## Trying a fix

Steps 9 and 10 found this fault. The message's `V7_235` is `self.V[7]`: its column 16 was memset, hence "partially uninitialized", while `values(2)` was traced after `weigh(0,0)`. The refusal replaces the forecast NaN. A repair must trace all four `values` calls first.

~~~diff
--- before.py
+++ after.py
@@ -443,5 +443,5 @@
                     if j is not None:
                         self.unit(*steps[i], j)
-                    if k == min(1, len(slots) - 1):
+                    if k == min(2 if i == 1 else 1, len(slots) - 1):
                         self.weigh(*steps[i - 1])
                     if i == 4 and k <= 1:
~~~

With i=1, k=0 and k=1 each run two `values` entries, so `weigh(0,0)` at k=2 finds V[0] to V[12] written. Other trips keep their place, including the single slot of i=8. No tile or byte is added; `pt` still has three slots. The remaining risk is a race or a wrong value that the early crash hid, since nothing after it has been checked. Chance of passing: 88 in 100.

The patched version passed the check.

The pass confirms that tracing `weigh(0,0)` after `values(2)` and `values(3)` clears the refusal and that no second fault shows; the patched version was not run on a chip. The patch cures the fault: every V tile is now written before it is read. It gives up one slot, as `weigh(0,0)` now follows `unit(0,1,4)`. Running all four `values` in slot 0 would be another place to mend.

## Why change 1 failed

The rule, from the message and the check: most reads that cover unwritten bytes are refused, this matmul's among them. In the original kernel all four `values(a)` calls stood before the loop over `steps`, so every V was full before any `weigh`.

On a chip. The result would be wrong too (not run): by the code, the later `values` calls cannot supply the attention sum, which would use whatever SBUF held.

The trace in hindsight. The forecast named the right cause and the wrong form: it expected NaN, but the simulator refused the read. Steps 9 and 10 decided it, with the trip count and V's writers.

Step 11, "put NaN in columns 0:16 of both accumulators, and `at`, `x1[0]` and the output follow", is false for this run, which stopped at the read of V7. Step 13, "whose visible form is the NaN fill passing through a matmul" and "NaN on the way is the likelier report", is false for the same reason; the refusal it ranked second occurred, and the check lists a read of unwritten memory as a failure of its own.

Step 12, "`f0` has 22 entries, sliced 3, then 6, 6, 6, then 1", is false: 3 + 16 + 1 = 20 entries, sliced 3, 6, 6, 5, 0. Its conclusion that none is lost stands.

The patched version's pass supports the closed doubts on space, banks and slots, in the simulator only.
◇ ◇ ◇ ◇ ◇
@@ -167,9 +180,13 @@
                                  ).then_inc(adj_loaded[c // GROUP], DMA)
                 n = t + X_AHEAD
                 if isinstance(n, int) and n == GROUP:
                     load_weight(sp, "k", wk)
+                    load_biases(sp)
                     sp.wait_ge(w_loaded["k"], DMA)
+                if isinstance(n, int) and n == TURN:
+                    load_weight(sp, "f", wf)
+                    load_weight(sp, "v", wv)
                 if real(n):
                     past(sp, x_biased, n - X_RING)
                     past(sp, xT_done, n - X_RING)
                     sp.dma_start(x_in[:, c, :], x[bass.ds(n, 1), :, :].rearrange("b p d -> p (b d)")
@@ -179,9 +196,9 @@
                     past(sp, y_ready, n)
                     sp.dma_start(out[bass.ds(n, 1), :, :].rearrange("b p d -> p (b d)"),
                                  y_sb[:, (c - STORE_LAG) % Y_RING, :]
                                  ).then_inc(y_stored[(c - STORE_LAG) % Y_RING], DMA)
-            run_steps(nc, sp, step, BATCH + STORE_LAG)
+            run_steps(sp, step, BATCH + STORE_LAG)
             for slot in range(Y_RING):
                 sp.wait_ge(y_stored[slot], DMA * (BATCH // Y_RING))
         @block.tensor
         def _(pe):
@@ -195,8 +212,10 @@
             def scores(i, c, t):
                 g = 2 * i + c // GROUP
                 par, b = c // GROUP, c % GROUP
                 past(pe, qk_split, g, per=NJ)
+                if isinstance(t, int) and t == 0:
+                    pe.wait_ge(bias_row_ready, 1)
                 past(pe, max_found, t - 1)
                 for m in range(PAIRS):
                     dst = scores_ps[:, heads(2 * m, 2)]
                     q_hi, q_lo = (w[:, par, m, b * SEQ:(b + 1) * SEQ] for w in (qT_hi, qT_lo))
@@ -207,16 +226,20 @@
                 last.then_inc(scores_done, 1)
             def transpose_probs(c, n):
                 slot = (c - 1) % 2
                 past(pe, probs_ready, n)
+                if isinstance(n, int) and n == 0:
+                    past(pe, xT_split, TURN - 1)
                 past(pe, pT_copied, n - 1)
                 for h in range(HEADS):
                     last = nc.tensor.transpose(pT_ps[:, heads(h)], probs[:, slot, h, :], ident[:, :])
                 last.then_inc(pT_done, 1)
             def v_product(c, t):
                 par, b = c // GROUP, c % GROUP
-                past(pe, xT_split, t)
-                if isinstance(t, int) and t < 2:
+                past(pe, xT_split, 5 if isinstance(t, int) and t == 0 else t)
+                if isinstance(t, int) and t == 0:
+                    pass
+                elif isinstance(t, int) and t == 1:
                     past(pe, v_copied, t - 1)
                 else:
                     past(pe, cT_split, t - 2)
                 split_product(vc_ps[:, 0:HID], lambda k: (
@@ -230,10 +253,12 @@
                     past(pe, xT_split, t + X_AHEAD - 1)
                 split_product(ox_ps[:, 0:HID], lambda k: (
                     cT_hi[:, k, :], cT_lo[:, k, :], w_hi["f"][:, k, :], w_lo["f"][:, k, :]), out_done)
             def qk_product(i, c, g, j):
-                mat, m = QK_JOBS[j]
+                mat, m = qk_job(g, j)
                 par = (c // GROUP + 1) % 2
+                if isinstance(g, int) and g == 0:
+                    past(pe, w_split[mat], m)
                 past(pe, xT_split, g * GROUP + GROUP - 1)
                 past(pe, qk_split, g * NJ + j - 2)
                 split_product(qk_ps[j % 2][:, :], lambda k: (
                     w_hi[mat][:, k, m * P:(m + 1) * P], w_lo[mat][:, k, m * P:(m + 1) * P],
◇ ◇ ◇ ◇ ◇
- _Work instructions_
Present each line from the listing that holds the string "message".

- _Problem solution_
Steps 9 and 10 found this fault. The message's `V7_235` is `self.V[7]`: its column 16 was memset, hence "partially uninitialized", while `values(2)` was traced after `weigh(0,0)`. The refusal replaces the forecast NaN. A repair must trace all four `values` calls first.
The rule, from the message and the check: most reads that cover unwritten bytes are refused, this matmul's among them. In the original kernel all four `values(a)` calls stood before the loop over `steps`, so every V was full before any `weigh`.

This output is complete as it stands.